Page MenuHomePhabricator

Share code between Research & ML teams
Closed, ResolvedPublic

Description

Goal: Make Research's reusable ML tooling easy to consume in ml-pipelines, reducing duplication and easing migrations—without heavy frameworks.

Deliverables:

  • Shared code project in ml-pipelines (name TBD)
    • Own deps + CI (tests incl. Spark snapshot, lint, build, publish)
    • Publish a wheel to GitLab PyPI for ML projects and Research
    • Seed from research-datasets (research_transformation, etc.); replace in-tree copies
    • Pin offline workload deps (e.g., Spark/Iceberg); notebook-friendly usage
    • Utilities only; no framework base classes
  • Command API (opt-in)
    • Generate typed dataclasses from entry-point args; use in Airflow tasks
    • Better defaults, type safety, IDE hints; easier usage in Jupyter
    • Pilot in one project before broader adoption

Affected repos:

  • Migrate shared code from research-datasets → new shared project in ml-pipelines
  • Update dependent projects to import the published wheel
  • Minimal DAG updates in airflow-dags for pilot if needed

Out of Scope

  • Migrating specific pipelines (revert-risk, add-a-link, inference, etc.)
  • Mandating Command API across all pipelines

Acceptance

  • Shared project created; CI green; wheel published; brief docs
  • At least one ML project consumes the package
  • Command API used in one pilot

Details

Due Date
Dec 30 2025, 12:00 AM

Event Timeline

Thanks @fkaelin for creating this task. We discussed this with @isarantopoulos and there are a few things we should figure out before we start this migration:

  • Ownership of the migrated code
  • What pipelines from Research does ML need? Do we need to migrate everything?
  • What are the dependencies?
  • How do we work together for this migration (roles and responsibilities, workflows etc)

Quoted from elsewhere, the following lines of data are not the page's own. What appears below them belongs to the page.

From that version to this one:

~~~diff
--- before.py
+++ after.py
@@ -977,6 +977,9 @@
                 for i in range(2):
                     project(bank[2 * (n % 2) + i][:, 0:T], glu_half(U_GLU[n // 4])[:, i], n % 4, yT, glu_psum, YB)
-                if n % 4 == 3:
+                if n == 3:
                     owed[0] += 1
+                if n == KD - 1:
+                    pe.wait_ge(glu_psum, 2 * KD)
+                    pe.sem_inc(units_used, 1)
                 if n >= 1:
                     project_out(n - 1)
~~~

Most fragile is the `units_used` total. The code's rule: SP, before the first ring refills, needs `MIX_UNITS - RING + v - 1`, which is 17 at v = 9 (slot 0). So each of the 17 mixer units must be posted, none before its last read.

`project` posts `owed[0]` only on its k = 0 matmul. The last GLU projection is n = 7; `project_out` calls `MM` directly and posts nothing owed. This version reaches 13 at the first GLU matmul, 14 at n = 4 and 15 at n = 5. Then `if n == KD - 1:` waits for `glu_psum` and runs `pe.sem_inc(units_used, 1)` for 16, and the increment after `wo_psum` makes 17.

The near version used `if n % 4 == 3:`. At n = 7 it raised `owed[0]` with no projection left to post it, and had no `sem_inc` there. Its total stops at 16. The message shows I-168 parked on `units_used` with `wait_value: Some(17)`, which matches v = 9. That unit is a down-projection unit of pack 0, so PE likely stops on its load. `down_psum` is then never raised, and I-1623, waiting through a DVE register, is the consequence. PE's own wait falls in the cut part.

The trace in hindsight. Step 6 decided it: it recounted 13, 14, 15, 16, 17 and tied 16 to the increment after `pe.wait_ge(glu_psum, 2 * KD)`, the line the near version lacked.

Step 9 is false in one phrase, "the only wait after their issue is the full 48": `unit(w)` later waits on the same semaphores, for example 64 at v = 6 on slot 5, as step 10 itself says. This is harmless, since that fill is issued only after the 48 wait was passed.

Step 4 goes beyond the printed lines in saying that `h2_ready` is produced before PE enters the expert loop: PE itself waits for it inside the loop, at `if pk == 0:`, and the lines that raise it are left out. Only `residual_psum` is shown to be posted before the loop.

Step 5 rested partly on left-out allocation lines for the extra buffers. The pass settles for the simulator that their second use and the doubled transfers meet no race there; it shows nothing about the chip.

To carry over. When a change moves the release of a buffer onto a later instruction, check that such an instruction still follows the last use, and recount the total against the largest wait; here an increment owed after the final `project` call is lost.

@isarantopoulos please let me know if I am missing something. Happy to create a separate task for the above.

Miriam set Due Date to Sep 29 2025, 11:00 PM.Jul 28 2025, 9:53 AM
Miriam moved this task from Staged to In Progress on the Research board.
Miriam triaged this task as Medium priority.Aug 26 2025, 11:00 AM
Miriam changed Due Date from Sep 29 2025, 11:00 PM to Dec 30 2025, 12:00 AM.Oct 16 2025, 12:58 PM

Weekly updates

  • The suggested contributions are described in this doc
  • Ongoing discussion regarding ML dev tooling (with notebook support). Prototype repo is wmfing, replacing the archived research-commons repo.

Very cool!

The 'Command API' sounds like a very useful thing outside of just ML and Research jobs. As you build it, perhaps it would make sense to consult with Data Engineering @amastilovic @mforns @xcollazo etc. to see if there might be a way to build it for general use?

Weekly updates

  • started implementation of commons-utils as a project in ml-pipeline. Initial focus is on ci integration to publish a wheel, and adding it is a dependency to another project.

Updates:

  • The previously unused common_utils module is revamped into a shared python project. A gitlab CI job can publish a versioned wheel to the package registry. Other projects in the ml-pipelines can depend on the published wheel, or via a local path for development. This allows projects to depend on different version of common_utils if needed. The shared code from research-datasets repo was moved with no changes, including the unit tests.
  • The add-a-link project in ml-pipelines now depends on the new common_utils project. Previously that shared code was copied to the add-a-link project directly, the duplicate code was removed.
  • There is a new development blubber variant that defines a base docker image for development. This development image can be used to run tests locally, or to start a local jupyter server for development. Documented in the readme.
  • A development dependency to wmfing was added to facilitate development of spark based pipelines, with example usage for add-a-link documented here.
  • After closer inspection, it didn't make sense to adopt the Command API from research-datasets for ml-pipelines. As ml-pipelines is a mono-repo with many independent sub-projects, the unified Command API (that automatically creates dataclasses for all "entry-point" methods) would require undesired dependencies. The added complexity is not worth the benefit.

With this, this task can be marked as resolved.